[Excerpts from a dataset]
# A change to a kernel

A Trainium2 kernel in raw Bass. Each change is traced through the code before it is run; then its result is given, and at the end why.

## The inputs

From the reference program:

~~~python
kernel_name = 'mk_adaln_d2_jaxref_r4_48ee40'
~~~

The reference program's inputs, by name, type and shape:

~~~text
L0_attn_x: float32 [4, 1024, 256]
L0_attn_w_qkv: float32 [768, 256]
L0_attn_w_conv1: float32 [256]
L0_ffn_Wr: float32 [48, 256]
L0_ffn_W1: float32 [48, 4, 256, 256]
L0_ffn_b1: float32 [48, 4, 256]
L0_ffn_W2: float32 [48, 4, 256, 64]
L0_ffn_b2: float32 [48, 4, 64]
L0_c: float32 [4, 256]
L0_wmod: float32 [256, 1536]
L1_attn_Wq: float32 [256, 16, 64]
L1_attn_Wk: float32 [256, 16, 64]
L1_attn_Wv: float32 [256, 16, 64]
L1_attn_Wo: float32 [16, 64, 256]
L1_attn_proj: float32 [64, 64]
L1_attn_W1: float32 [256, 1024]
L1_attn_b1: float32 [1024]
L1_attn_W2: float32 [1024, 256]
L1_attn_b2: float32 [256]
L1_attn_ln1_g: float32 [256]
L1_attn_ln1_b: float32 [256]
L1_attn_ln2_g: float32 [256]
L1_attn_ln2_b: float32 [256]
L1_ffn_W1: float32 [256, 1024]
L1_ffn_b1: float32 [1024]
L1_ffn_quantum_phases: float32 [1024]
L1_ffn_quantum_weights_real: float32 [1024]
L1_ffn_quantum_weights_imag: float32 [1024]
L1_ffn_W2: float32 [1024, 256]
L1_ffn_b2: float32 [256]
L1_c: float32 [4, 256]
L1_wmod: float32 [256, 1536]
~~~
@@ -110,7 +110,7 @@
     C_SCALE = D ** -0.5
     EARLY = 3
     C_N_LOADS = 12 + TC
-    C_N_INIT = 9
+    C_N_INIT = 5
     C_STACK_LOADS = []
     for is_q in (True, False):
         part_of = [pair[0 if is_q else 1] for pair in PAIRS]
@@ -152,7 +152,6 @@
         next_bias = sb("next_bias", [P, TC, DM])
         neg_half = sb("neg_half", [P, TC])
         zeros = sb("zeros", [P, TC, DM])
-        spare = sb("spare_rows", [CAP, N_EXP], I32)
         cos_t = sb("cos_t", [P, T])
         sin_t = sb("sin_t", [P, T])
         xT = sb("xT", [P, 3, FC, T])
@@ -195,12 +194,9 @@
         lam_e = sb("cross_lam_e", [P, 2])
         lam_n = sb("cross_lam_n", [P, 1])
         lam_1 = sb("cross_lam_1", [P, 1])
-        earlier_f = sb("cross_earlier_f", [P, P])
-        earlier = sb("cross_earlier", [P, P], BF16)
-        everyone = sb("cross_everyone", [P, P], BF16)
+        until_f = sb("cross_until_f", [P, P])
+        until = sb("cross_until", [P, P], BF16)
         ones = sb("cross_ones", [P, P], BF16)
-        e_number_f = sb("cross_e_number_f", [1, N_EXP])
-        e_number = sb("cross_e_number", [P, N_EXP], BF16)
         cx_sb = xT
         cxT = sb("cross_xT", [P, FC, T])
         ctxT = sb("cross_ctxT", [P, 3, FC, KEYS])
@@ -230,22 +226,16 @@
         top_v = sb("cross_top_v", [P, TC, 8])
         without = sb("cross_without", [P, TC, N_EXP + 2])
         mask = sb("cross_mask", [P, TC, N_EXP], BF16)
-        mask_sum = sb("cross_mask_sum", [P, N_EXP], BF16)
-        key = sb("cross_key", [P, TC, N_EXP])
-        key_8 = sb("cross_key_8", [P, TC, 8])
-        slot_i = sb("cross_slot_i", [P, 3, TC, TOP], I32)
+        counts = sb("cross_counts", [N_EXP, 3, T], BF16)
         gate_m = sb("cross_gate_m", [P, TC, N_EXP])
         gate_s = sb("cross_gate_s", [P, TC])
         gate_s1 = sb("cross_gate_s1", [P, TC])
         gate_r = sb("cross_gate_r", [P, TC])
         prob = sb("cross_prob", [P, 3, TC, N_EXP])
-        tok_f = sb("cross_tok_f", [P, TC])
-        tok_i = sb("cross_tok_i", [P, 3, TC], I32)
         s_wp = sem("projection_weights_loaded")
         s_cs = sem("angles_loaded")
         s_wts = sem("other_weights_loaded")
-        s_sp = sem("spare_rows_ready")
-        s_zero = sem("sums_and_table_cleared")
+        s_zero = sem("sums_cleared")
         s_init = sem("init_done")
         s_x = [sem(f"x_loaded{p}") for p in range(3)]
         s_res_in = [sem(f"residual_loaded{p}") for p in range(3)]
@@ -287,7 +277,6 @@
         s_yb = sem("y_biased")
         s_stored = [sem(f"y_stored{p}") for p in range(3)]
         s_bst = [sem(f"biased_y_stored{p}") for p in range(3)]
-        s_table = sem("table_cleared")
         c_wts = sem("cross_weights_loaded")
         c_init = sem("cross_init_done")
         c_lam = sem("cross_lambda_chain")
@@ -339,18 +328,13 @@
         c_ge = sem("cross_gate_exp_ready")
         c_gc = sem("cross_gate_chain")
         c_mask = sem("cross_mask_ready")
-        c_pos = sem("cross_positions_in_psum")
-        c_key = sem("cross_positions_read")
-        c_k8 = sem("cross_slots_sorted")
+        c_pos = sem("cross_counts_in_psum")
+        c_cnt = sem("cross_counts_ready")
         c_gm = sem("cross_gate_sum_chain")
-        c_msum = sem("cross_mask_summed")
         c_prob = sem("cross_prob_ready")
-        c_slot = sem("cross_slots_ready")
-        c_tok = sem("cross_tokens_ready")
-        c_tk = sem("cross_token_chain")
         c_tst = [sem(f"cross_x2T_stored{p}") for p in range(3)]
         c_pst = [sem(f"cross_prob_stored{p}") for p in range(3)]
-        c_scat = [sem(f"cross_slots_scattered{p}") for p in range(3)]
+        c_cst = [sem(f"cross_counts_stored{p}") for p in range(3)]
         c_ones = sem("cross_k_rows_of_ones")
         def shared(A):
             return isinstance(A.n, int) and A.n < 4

YOUR GOAL:
Here the job is to restate all of the data word for word.

SOLUTION:
# A change to a kernel

A Trainium2 kernel in raw Bass. Each change is traced through the code before it is run; then its result is given, and at the end why.

## The inputs

From the reference program:

~~~python
kernel_name = 'mk_adaln_d2_jaxref_r4_48ee40'
~~~

The reference program's inputs, by name, type and shape:

~~~text
L0_attn_x: float32 [4, 1024, 256]
L0_attn_w_qkv: float32 [768, 256]
L0_attn_w_conv1: float32 [256]
L0_ffn_Wr: float32 [48, 256]
L0_ffn_W1: float32 [48, 4, 256, 256]
L0_ffn_b1: float32 [48, 4, 256]
L0_ffn_W2: float32 [48, 4, 256, 64]
L0_ffn_b2: float32 [48, 4, 64]
L0_c: float32 [4, 256]
L0_wmod: float32 [256, 1536]
L1_attn_Wq: float32 [256, 16, 64]
L1_attn_Wk: float32 [256, 16, 64]
L1_attn_Wv: float32 [256, 16, 64]
L1_attn_Wo: float32 [16, 64, 256]
L1_attn_proj: float32 [64, 64]
L1_attn_W1: float32 [256, 1024]
L1_attn_b1: float32 [1024]
L1_attn_W2: float32 [1024, 256]
L1_attn_b2: float32 [256]
L1_attn_ln1_g: float32 [256]
L1_attn_ln1_b: float32 [256]
L1_attn_ln2_g: float32 [256]
L1_attn_ln2_b: float32 [256]
L1_ffn_W1: float32 [256, 1024]
L1_ffn_b1: float32 [1024]
L1_ffn_quantum_phases: float32 [1024]
L1_ffn_quantum_weights_real: float32 [1024]
L1_ffn_quantum_weights_imag: float32 [1024]
L1_ffn_W2: float32 [1024, 256]
L1_ffn_b2: float32 [256]
L1_c: float32 [4, 256]
L1_wmod: float32 [256, 1536]
~~~
@@ -110,7 +110,7 @@
     C_SCALE = D ** -0.5
     EARLY = 3
     C_N_LOADS = 12 + TC
-    C_N_INIT = 9
+    C_N_INIT = 5
     C_STACK_LOADS = []
     for is_q in (True, False):
         part_of = [pair[0 if is_q else 1] for pair in PAIRS]
@@ -152,7 +152,6 @@
         next_bias = sb("next_bias", [P, TC, DM])
         neg_half = sb("neg_half", [P, TC])
         zeros = sb("zeros", [P, TC, DM])
-        spare = sb("spare_rows", [CAP, N_EXP], I32)
         cos_t = sb("cos_t", [P, T])
         sin_t = sb("sin_t", [P, T])
         xT = sb("xT", [P, 3, FC, T])
@@ -195,12 +194,9 @@
         lam_e = sb("cross_lam_e", [P, 2])
         lam_n = sb("cross_lam_n", [P, 1])
         lam_1 = sb("cross_lam_1", [P, 1])
-        earlier_f = sb("cross_earlier_f", [P, P])
-        earlier = sb("cross_earlier", [P, P], BF16)
-        everyone = sb("cross_everyone", [P, P], BF16)
+        until_f = sb("cross_until_f", [P, P])
+        until = sb("cross_until", [P, P], BF16)
         ones = sb("cross_ones", [P, P], BF16)
-        e_number_f = sb("cross_e_number_f", [1, N_EXP])
-        e_number = sb("cross_e_number", [P, N_EXP], BF16)
         cx_sb = xT
         cxT = sb("cross_xT", [P, FC, T])
         ctxT = sb("cross_ctxT", [P, 3, FC, KEYS])
@@ -230,22 +226,16 @@
         top_v = sb("cross_top_v", [P, TC, 8])
         without = sb("cross_without", [P, TC, N_EXP + 2])
         mask = sb("cross_mask", [P, TC, N_EXP], BF16)
-        mask_sum = sb("cross_mask_sum", [P, N_EXP], BF16)
-        key = sb("cross_key", [P, TC, N_EXP])
-        key_8 = sb("cross_key_8", [P, TC, 8])
-        slot_i = sb("cross_slot_i", [P, 3, TC, TOP], I32)
+        counts = sb("cross_counts", [N_EXP, 3, T], BF16)
         gate_m = sb("cross_gate_m", [P, TC, N_EXP])
         gate_s = sb("cross_gate_s", [P, TC])
         gate_s1 = sb("cross_gate_s1", [P, TC])
         gate_r = sb("cross_gate_r", [P, TC])
         prob = sb("cross_prob", [P, 3, TC, N_EXP])
-        tok_f = sb("cross_tok_f", [P, TC])
-        tok_i = sb("cross_tok_i", [P, 3, TC], I32)
         s_wp = sem("projection_weights_loaded")
         s_cs = sem("angles_loaded")
         s_wts = sem("other_weights_loaded")
-        s_sp = sem("spare_rows_ready")
-        s_zero = sem("sums_and_table_cleared")
+        s_zero = sem("sums_cleared")
         s_init = sem("init_done")
         s_x = [sem(f"x_loaded{p}") for p in range(3)]
         s_res_in = [sem(f"residual_loaded{p}") for p in range(3)]
@@ -287,7 +277,6 @@
         s_yb = sem("y_biased")
         s_stored = [sem(f"y_stored{p}") for p in range(3)]
         s_bst = [sem(f"biased_y_stored{p}") for p in range(3)]
-        s_table = sem("table_cleared")
         c_wts = sem("cross_weights_loaded")
         c_init = sem("cross_init_done")
         c_lam = sem("cross_lambda_chain")
@@ -339,18 +328,13 @@
         c_ge = sem("cross_gate_exp_ready")
         c_gc = sem("cross_gate_chain")
         c_mask = sem("cross_mask_ready")
-        c_pos = sem("cross_positions_in_psum")
-        c_key = sem("cross_positions_read")
-        c_k8 = sem("cross_slots_sorted")
+        c_pos = sem("cross_counts_in_psum")
+        c_cnt = sem("cross_counts_ready")
         c_gm = sem("cross_gate_sum_chain")
-        c_msum = sem("cross_mask_summed")
         c_prob = sem("cross_prob_ready")
-        c_slot = sem("cross_slots_ready")
-        c_tok = sem("cross_tokens_ready")
-        c_tk = sem("cross_token_chain")
         c_tst = [sem(f"cross_x2T_stored{p}") for p in range(3)]
         c_pst = [sem(f"cross_prob_stored{p}") for p in range(3)]
-        c_scat = [sem(f"cross_slots_scattered{p}") for p in range(3)]
+        c_cst = [sem(f"cross_counts_stored{p}") for p in range(3)]
         c_ones = sem("cross_k_rows_of_ones")
         def shared(A):
             return isinstance(A.n, int) and A.n < 4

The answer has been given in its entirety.